Purpose: Many surgical procedures in oral and maxillofacial area can induce trauma to the peripheral nerve. The aim of the study is to evaluate the effects of short-term steroid therapy on nerve recovery after crush injury. Methods: Sixteen rats were randomly divided into two groups. The right sciatic nerves were exposed, crushed, and sutured. The control group was not given steroids. The test group was injected with dexamethasone disodium phosphate (2 mg/kg body weight/day) for 7 days. In all animals, compound muscle action potential (CMAP) was recorded before and at 1, 7, 14, 21, and 28 days after injury.

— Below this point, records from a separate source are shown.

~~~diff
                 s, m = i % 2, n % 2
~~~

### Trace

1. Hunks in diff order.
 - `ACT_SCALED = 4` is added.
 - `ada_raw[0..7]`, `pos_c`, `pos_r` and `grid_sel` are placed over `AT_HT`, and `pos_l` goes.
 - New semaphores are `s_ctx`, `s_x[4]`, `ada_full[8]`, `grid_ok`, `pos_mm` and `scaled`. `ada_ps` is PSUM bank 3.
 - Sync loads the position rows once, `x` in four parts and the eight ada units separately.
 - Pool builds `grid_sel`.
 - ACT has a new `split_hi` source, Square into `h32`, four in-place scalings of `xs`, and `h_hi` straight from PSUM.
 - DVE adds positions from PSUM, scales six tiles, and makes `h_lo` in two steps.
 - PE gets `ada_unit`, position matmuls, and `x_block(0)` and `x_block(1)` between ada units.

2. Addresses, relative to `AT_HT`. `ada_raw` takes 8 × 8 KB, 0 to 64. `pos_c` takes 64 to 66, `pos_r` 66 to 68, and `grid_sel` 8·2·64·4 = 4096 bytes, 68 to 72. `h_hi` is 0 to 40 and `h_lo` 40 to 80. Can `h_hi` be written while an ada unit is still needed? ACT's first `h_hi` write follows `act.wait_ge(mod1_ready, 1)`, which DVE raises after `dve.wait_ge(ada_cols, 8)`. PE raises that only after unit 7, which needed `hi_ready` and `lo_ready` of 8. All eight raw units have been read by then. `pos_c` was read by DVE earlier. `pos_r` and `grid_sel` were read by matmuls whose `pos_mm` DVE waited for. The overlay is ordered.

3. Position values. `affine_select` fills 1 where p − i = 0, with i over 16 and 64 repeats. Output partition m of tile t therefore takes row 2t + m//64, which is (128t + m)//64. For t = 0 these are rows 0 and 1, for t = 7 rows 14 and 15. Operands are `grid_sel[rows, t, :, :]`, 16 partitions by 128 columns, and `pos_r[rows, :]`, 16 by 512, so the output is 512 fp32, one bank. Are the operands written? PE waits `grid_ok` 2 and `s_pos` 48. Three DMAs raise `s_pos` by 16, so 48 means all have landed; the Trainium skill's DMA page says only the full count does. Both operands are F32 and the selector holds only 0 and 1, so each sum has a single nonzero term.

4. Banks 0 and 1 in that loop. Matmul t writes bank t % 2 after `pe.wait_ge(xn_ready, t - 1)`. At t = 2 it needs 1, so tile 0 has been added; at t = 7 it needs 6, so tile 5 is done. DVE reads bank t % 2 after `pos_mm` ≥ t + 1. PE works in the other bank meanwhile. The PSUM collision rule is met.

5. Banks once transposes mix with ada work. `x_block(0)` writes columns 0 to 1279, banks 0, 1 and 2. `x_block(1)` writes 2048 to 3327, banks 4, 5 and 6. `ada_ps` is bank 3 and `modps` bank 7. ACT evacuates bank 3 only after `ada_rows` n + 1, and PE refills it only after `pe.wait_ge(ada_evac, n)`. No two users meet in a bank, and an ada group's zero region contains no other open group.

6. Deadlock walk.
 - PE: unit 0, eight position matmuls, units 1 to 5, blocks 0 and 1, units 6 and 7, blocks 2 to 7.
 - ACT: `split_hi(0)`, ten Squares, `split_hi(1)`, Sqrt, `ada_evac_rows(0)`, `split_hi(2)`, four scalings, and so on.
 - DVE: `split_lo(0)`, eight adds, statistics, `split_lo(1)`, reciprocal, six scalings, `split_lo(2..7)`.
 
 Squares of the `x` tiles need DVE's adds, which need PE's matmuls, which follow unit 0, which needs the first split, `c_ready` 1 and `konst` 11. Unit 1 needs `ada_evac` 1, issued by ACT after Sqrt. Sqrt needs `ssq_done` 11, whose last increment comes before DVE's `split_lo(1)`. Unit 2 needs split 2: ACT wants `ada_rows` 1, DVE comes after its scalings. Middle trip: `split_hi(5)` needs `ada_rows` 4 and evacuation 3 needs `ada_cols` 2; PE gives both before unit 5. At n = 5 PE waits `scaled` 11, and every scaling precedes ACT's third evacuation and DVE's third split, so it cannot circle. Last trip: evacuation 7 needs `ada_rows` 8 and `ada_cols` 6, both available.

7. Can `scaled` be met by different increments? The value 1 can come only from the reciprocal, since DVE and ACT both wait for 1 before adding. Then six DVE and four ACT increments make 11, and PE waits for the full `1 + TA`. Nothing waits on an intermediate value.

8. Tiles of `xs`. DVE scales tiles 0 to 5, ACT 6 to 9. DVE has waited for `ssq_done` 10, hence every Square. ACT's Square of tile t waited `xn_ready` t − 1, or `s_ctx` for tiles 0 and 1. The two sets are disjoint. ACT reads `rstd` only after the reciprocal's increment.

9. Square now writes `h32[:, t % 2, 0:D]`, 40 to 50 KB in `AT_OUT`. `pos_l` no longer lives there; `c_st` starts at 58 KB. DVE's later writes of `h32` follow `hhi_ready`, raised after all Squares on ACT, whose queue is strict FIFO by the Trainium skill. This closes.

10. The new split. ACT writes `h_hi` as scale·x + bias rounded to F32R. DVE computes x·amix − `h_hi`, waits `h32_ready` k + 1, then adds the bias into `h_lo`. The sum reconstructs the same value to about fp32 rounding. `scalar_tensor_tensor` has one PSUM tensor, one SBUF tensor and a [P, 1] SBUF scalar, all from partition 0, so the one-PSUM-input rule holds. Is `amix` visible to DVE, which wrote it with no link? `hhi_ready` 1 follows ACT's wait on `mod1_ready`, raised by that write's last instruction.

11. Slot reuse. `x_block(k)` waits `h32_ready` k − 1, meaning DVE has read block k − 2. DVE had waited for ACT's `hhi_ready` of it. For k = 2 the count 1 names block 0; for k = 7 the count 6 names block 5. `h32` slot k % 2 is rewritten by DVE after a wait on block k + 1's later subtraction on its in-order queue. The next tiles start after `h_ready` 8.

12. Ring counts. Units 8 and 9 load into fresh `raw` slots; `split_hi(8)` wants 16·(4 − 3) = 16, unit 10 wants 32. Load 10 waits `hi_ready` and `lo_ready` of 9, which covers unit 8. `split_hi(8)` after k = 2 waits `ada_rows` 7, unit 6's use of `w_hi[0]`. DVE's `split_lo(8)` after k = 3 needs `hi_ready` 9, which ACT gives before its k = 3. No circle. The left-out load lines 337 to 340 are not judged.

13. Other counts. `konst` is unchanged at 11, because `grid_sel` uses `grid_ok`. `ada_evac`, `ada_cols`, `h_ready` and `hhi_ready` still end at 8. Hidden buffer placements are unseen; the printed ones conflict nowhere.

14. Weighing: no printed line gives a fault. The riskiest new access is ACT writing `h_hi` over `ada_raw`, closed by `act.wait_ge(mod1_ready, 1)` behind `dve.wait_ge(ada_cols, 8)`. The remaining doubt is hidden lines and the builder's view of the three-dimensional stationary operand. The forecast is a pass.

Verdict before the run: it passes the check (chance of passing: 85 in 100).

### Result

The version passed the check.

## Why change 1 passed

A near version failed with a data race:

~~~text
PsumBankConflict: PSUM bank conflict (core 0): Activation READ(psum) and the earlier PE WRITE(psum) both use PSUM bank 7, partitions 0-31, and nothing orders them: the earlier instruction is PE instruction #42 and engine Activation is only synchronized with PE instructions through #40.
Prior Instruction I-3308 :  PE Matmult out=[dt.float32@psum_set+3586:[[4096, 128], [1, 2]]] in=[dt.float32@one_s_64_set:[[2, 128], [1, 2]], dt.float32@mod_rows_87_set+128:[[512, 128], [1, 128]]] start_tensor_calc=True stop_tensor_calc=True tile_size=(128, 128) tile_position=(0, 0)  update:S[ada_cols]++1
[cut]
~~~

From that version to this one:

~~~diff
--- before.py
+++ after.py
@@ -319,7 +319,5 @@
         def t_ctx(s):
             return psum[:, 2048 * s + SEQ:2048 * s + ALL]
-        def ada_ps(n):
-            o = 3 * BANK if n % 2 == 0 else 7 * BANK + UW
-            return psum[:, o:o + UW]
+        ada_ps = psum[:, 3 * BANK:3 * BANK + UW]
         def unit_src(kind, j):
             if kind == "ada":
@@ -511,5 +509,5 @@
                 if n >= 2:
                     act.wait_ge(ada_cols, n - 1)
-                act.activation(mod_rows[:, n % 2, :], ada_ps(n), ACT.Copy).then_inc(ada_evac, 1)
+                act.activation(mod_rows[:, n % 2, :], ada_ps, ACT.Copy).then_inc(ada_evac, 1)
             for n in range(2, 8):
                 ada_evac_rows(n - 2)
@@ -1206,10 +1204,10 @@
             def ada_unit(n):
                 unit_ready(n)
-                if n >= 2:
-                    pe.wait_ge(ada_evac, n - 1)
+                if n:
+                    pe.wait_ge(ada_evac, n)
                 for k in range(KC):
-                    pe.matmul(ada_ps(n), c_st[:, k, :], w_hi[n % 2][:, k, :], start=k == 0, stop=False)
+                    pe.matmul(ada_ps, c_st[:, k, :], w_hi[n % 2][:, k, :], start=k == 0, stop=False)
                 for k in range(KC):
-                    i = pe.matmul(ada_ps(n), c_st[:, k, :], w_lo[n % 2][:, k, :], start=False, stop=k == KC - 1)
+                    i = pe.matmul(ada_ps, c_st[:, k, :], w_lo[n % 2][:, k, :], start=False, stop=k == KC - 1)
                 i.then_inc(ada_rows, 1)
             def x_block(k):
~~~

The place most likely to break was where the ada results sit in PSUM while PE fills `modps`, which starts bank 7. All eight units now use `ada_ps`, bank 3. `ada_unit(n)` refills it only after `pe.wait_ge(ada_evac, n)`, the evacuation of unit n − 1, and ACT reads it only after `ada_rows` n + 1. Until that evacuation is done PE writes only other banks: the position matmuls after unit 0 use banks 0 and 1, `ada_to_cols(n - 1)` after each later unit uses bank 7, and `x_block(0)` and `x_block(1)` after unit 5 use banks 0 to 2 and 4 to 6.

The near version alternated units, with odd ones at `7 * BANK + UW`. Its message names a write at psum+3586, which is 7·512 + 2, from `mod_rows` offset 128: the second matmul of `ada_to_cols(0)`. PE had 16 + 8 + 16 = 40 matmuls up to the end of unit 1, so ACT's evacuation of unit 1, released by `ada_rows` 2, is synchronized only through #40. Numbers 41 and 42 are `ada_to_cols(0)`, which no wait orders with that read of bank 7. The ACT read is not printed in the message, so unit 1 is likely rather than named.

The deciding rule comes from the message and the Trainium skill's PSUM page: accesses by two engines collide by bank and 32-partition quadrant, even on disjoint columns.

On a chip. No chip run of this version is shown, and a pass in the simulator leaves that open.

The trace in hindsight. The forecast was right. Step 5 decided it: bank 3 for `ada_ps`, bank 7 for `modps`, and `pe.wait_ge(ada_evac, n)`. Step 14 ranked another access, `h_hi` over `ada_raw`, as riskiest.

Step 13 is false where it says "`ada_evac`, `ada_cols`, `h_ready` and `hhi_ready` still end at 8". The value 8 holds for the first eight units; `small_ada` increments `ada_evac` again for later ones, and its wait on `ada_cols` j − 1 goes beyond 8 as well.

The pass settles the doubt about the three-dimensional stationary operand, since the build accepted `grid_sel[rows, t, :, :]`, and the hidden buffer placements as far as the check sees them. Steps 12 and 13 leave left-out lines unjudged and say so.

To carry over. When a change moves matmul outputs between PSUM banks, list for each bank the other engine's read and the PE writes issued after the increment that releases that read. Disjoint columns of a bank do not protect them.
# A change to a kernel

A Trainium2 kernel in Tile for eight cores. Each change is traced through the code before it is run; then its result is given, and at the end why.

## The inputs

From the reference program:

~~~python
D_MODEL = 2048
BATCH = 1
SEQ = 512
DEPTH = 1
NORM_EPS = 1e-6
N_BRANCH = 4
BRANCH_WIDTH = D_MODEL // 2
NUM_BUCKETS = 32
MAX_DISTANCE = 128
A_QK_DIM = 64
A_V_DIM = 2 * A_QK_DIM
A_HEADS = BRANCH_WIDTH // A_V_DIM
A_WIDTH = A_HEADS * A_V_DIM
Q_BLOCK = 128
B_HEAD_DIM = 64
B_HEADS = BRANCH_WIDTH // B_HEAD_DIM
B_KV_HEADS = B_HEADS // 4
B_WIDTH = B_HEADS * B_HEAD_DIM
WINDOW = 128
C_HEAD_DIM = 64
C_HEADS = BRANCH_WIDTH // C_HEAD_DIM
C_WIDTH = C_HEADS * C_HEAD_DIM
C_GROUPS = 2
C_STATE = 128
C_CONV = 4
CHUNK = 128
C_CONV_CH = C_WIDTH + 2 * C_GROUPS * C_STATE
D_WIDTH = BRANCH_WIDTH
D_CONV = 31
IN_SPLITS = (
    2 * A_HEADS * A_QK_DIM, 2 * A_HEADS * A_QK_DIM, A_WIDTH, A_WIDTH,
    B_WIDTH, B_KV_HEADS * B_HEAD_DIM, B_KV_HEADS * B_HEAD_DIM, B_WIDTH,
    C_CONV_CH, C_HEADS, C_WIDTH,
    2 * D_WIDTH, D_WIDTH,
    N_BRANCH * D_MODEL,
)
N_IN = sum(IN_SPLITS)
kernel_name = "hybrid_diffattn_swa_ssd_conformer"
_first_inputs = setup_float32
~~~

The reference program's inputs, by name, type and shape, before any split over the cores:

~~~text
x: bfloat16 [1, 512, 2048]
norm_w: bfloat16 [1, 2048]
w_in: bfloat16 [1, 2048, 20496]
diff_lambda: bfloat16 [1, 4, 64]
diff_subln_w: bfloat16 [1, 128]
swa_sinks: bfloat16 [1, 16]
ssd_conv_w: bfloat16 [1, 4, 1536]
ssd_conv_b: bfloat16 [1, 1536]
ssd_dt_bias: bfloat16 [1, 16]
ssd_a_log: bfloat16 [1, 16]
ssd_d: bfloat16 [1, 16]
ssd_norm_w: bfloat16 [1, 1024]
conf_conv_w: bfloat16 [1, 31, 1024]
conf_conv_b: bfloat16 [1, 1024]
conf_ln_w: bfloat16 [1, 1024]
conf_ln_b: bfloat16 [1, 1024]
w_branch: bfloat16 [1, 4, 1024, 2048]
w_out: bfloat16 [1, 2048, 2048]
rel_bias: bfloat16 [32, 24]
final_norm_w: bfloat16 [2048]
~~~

Results: The amplitude of the CMAP before and at 1, 7, 14, 21, and 28 days after injury were $53.20{\pm}4.80$ mV, $20.12{\pm}5.38$ mV, $30.01{\pm}14.15$ mV, $31.14{\pm}13.56$ mV, $31.73{\pm}16.33$ mV, and $37.23{\pm}16.98$ mV in the control group, and $55.25{\pm}6.72$ mV, $18.62{\pm}6.26$ mV, $29.50{\pm}13.06$ mV, $32.90{\pm}13.226$ mV, $30.17{\pm}11.80$ mV, and $38.41{\pm}12.27$ mV in the test group, respectively. The nerve conduction velocity was $18.82{\pm}3.94$ m/s, $16.73{\pm}3.48$ m/s, $19.60{\pm}2.45$ m/s, $18.68{\pm}3.94$ m/s, $18.02{\pm}3.51$ m/s, and $19.25{\pm}3.88$ m/s in the control group, and $18.94{\pm}3.48$ m/s, $17.28{\pm}2.53$ m/s, $7.57{\pm}2.54$ m/s, $18.77{\pm}2.12$ m/s, $19.48{\pm}1.55$ m/s, and $19.22{\pm}2.97$ m/s in the test group, respectively. There was no significant difference between both groups (P>0.05). Conclusion: This study did not show any therapeutic effect of short-term administration of steroids on injured rat sciatic nerve. Further studies are needed.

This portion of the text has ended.